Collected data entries
====

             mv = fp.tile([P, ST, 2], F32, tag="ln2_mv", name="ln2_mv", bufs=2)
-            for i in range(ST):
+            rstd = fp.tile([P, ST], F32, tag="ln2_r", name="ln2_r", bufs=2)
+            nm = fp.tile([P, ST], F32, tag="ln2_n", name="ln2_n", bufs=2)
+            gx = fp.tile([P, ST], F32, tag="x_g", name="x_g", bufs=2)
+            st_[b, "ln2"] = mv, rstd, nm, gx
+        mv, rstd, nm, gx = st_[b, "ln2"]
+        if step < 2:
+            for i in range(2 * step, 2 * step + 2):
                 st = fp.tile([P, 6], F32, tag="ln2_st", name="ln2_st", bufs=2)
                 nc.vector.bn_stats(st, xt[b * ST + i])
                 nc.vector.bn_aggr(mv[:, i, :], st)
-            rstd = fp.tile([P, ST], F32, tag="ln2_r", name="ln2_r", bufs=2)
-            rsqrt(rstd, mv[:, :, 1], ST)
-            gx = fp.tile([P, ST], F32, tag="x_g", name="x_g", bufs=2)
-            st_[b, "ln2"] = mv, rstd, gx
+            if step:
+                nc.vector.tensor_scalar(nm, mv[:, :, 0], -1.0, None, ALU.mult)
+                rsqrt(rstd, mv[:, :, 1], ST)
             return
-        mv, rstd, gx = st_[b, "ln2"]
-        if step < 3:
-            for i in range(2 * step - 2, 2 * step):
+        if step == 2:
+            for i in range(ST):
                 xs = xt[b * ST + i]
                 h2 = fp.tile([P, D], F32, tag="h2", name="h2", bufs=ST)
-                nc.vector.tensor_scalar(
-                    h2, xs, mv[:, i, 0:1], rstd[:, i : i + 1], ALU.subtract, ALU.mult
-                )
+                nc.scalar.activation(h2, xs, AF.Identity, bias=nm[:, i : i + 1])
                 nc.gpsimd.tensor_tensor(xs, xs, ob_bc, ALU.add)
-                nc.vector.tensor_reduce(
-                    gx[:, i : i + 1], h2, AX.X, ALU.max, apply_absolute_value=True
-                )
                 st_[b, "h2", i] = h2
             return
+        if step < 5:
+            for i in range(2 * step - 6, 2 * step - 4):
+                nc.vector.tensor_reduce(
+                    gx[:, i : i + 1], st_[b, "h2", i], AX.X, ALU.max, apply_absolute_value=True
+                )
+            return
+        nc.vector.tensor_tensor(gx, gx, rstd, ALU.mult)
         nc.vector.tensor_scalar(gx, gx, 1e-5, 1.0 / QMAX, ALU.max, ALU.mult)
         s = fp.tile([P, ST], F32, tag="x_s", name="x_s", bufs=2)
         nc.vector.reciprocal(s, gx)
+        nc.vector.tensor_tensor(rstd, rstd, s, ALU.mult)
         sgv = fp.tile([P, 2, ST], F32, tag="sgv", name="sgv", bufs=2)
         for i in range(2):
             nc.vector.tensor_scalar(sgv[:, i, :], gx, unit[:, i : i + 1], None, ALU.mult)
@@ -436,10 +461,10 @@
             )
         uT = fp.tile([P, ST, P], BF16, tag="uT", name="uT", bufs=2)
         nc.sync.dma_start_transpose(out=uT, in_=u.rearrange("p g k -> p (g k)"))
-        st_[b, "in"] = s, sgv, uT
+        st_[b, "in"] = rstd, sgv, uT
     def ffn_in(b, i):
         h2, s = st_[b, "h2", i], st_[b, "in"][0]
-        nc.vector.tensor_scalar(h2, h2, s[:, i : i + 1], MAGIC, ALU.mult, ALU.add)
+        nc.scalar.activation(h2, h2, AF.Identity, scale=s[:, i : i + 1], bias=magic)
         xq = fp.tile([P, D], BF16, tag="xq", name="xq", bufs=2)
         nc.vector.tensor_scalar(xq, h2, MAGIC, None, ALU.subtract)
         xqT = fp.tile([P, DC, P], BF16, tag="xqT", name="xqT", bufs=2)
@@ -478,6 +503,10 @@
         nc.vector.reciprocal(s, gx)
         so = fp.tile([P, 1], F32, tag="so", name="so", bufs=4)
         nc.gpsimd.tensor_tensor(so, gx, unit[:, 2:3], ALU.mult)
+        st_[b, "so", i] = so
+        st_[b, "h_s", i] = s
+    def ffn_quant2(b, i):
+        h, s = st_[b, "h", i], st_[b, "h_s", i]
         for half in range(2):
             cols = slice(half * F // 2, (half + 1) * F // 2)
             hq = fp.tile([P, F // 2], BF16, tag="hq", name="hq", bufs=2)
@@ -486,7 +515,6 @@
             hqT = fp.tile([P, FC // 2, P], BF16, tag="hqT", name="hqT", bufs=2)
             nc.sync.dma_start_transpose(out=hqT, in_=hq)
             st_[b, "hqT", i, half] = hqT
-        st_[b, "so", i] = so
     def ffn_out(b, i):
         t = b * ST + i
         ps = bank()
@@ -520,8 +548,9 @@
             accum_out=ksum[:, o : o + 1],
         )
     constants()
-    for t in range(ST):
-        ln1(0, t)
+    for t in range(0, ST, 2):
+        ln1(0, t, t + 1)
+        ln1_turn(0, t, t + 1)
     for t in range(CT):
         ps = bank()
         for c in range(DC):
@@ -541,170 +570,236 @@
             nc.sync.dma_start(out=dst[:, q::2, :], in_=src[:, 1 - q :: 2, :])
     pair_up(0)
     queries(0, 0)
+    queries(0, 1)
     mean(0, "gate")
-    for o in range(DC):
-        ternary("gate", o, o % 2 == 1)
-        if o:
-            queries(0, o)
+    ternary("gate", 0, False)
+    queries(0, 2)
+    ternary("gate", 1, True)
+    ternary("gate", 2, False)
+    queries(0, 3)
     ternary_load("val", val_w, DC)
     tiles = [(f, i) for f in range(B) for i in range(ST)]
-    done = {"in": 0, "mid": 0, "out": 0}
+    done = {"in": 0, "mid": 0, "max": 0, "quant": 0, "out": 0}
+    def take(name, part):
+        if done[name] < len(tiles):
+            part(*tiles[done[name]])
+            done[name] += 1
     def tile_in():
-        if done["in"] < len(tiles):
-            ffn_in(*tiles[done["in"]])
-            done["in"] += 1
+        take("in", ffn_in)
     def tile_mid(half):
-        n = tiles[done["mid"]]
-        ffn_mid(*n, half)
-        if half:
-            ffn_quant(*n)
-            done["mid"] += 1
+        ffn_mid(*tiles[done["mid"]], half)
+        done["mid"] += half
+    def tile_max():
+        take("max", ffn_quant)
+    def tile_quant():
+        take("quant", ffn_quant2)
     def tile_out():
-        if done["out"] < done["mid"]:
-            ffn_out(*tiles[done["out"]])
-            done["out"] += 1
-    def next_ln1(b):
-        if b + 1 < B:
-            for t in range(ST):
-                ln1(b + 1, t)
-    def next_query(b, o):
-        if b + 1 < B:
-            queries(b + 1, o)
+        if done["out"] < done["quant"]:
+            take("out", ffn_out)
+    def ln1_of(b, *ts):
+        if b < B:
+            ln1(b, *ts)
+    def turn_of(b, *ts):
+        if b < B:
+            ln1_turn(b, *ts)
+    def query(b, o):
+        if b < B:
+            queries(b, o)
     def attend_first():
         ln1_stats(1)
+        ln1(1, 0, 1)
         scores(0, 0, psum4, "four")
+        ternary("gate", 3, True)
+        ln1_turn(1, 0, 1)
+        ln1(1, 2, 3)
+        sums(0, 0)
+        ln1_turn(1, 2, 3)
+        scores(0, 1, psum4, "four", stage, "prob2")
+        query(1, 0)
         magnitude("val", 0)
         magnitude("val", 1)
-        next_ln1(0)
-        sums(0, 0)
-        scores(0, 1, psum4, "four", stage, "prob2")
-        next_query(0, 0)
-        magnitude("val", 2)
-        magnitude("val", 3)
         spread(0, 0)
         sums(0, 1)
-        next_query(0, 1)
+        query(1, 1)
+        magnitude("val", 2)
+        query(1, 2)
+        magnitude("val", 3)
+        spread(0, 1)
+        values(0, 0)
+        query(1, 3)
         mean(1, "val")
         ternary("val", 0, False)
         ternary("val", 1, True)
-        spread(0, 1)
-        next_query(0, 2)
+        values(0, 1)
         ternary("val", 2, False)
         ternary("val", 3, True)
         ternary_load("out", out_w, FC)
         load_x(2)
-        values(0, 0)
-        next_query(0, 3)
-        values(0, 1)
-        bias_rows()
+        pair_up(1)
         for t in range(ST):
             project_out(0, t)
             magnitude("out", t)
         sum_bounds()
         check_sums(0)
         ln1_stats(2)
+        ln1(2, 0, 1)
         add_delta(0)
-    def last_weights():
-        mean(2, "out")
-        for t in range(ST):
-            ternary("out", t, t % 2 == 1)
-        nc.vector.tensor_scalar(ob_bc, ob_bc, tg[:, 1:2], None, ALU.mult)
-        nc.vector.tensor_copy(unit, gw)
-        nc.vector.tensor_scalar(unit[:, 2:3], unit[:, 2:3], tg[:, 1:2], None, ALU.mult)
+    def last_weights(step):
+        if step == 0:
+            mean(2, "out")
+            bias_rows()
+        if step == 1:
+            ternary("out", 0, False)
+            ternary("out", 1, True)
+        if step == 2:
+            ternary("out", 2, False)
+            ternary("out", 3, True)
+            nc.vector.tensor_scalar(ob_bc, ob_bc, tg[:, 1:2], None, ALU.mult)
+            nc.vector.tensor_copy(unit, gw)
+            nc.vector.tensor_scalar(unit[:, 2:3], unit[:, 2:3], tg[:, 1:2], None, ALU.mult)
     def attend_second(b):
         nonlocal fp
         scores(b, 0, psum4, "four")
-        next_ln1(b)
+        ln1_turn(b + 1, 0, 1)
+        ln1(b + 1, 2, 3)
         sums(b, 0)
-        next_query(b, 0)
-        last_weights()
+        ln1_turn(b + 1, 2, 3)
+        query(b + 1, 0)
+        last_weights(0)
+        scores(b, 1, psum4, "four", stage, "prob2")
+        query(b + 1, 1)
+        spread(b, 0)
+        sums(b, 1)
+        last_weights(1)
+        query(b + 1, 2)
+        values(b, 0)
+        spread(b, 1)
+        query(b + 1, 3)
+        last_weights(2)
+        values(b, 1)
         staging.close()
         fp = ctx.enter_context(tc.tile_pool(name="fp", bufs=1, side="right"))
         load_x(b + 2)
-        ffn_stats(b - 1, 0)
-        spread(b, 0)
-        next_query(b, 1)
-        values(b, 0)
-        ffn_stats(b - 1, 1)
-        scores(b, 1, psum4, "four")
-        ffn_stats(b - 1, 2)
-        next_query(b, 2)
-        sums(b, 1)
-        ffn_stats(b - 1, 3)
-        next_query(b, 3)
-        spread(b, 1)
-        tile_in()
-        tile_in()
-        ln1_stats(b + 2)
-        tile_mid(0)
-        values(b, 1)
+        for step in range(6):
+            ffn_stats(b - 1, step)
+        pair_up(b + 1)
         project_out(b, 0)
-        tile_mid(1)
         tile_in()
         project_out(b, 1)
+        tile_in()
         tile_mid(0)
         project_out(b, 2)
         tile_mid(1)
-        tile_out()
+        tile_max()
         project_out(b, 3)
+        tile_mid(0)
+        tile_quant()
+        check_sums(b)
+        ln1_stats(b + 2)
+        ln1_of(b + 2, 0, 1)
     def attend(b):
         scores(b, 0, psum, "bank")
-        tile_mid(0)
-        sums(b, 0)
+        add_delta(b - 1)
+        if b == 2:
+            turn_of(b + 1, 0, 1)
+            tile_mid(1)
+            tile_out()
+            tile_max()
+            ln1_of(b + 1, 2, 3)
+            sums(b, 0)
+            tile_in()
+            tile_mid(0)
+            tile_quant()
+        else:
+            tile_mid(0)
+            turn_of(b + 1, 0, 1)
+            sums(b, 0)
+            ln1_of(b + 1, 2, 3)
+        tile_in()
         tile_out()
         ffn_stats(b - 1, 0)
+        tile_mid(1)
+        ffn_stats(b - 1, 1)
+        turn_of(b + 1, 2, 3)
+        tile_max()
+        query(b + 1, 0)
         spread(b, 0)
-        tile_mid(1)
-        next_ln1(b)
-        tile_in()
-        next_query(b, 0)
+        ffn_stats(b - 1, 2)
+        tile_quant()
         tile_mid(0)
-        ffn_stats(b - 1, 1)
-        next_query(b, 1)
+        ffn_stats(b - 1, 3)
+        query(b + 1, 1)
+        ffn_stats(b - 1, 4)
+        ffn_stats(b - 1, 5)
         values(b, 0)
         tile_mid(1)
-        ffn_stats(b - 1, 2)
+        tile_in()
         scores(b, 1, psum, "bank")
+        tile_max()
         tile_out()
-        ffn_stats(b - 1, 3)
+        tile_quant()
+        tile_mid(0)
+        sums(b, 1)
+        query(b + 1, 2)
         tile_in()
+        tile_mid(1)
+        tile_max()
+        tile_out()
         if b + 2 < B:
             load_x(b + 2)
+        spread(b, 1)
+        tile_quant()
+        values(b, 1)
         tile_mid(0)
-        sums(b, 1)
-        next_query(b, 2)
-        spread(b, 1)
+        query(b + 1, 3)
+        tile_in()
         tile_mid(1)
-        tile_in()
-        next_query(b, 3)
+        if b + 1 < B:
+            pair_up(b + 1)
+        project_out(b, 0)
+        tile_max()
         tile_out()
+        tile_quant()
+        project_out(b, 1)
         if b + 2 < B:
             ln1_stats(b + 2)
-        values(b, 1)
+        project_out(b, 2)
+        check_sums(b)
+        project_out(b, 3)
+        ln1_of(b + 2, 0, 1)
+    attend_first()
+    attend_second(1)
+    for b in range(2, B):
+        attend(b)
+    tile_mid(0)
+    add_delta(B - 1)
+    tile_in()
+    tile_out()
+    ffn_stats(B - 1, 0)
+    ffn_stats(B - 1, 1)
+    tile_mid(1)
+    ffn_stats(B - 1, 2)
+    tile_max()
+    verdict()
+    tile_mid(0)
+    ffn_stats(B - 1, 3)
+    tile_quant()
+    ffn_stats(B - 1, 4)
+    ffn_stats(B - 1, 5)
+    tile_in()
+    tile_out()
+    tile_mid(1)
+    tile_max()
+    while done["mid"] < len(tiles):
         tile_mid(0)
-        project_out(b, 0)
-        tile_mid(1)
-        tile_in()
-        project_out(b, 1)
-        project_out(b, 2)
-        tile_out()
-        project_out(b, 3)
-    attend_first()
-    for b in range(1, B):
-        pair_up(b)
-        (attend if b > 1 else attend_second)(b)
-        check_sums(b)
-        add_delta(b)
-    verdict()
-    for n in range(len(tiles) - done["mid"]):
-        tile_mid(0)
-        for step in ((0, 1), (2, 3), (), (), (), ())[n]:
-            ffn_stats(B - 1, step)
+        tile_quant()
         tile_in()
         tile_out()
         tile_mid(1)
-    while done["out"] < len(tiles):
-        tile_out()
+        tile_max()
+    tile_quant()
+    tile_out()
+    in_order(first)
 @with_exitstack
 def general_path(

====

▶ Task statement
Where a line of the entries above holds the word "mult", return that line.

▶ Worked solution
+                nc.vector.tensor_scalar(nm, mv[:, :, 0], -1.0, None, ALU.mult)
-                    h2, xs, mv[:, i, 0:1], rstd[:, i : i + 1], ALU.subtract, ALU.mult
+        nc.vector.tensor_tensor(gx, gx, rstd, ALU.mult)
         nc.vector.tensor_scalar(gx, gx, 1e-5, 1.0 / QMAX, ALU.max, ALU.mult)
+        nc.vector.tensor_tensor(rstd, rstd, s, ALU.mult)
             nc.vector.tensor_scalar(sgv[:, i, :], gx, unit[:, i : i + 1], None, ALU.mult)
-        nc.vector.tensor_scalar(h2, h2, s[:, i : i + 1], MAGIC, ALU.mult, ALU.add)
         nc.gpsimd.tensor_tensor(so, gx, unit[:, 2:3], ALU.mult)
-        nc.vector.tensor_scalar(ob_bc, ob_bc, tg[:, 1:2], None, ALU.mult)
-        nc.vector.tensor_scalar(unit[:, 2:3], unit[:, 2:3], tg[:, 1:2], None, ALU.mult)
+            nc.vector.tensor_scalar(ob_bc, ob_bc, tg[:, 1:2], None, ALU.mult)
+            nc.vector.tensor_scalar(unit[:, 2:3], unit[:, 2:3], tg[:, 1:2], None, ALU.mult)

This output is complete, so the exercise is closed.